= Exercise =
In the entries below, find the line containing "1. Hunks in diff order." and the line containing "matches the view.". Copy those two lines and everything between them exactly, and only that.

= Recorded information =
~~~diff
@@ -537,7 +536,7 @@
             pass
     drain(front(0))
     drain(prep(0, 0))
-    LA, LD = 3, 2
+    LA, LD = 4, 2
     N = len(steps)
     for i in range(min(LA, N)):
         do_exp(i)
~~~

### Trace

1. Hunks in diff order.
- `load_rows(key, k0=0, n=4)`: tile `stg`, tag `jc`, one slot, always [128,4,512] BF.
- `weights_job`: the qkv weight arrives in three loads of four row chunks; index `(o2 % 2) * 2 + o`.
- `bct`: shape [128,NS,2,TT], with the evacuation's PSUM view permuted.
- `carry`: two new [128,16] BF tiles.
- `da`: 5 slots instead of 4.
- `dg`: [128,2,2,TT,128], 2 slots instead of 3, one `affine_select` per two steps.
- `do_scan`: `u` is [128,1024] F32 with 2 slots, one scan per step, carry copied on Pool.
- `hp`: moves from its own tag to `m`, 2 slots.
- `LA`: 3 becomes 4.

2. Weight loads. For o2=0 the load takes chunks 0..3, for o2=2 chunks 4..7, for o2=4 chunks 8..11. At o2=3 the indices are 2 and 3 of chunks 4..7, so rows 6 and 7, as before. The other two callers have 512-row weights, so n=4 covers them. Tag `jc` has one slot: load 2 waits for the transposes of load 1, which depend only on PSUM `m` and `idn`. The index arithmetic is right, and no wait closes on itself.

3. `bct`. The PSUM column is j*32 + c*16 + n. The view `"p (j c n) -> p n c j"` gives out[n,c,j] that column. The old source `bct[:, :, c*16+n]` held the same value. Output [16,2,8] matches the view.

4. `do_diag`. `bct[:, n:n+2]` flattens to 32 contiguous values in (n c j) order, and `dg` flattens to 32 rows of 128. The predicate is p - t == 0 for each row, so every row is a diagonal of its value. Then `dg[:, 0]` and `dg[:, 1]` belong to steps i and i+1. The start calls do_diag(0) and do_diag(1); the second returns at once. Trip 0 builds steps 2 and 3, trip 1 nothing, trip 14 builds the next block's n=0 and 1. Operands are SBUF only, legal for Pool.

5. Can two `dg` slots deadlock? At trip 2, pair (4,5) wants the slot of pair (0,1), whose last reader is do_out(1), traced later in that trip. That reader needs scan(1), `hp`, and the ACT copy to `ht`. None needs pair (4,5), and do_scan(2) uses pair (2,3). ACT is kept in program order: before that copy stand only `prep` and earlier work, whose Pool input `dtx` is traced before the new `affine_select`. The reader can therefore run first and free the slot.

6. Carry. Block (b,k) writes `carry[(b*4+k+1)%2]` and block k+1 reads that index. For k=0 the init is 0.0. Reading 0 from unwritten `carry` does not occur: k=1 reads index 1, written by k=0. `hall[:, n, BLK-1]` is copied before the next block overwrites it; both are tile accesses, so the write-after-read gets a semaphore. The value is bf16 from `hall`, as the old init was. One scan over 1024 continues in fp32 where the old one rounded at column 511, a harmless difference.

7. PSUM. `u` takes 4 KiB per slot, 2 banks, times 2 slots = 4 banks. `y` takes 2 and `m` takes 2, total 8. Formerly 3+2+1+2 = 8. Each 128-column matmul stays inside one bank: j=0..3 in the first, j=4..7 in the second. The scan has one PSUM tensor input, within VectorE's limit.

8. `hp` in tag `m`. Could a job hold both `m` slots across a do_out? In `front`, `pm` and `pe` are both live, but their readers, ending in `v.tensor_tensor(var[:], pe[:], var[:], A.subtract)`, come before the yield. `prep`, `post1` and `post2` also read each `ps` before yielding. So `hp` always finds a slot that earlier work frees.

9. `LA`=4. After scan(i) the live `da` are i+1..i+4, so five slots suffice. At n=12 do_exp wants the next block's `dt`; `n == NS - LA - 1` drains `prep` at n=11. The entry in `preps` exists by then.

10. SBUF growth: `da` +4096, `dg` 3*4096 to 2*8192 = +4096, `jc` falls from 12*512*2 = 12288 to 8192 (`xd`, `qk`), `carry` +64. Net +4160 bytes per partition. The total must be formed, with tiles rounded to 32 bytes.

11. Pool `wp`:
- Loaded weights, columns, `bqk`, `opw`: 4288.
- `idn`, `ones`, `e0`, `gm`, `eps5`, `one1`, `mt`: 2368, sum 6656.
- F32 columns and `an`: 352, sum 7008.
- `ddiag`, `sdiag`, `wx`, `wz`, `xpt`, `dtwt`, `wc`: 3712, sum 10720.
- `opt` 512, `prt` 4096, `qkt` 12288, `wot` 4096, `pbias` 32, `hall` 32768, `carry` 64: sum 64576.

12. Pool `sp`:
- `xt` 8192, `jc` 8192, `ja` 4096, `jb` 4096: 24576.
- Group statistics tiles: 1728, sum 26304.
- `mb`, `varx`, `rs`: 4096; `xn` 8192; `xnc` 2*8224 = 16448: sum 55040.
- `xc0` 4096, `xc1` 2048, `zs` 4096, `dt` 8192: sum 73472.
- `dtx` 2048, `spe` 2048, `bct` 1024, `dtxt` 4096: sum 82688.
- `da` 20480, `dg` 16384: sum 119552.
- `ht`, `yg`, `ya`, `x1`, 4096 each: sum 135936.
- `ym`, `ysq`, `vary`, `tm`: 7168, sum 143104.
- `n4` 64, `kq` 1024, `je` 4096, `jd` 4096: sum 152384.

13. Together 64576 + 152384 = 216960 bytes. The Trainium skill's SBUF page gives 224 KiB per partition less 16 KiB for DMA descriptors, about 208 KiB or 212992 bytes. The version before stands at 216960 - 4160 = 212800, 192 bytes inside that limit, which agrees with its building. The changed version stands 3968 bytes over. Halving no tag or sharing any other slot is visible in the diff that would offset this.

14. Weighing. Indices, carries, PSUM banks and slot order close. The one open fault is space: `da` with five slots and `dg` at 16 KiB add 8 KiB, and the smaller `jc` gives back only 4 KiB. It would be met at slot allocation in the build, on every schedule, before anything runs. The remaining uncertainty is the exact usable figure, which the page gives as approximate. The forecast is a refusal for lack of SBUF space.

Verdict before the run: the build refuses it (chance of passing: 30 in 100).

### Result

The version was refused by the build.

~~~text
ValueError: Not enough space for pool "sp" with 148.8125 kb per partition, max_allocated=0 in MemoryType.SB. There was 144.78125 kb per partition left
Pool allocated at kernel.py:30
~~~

= Task output =
1. Hunks in diff order.
- `load_rows(key, k0=0, n=4)`: tile `stg`, tag `jc`, one slot, always [128,4,512] BF.
- `weights_job`: the qkv weight arrives in three loads of four row chunks; index `(o2 % 2) * 2 + o`.
- `bct`: shape [128,NS,2,TT], with the evacuation's PSUM view permuted.
- `carry`: two new [128,16] BF tiles.
- `da`: 5 slots instead of 4.
- `dg`: [128,2,2,TT,128], 2 slots instead of 3, one `affine_select` per two steps.
- `do_scan`: `u` is [128,1024] F32 with 2 slots, one scan per step, carry copied on Pool.
- `hp`: moves from its own tag to `m`, 2 slots.
- `LA`: 3 becomes 4.

2. Weight loads. For o2=0 the load takes chunks 0..3, for o2=2 chunks 4..7, for o2=4 chunks 8..11. At o2=3 the indices are 2 and 3 of chunks 4..7, so rows 6 and 7, as before. The other two callers have 512-row weights, so n=4 covers them. Tag `jc` has one slot: load 2 waits for the transposes of load 1, which depend only on PSUM `m` and `idn`. The index arithmetic is right, and no wait closes on itself.

3. `bct`. The PSUM column is j*32 + c*16 + n. The view `"p (j c n) -> p n c j"` gives out[n,c,j] that column. The old source `bct[:, :, c*16+n]` held the same value. Output [16,2,8] matches the view.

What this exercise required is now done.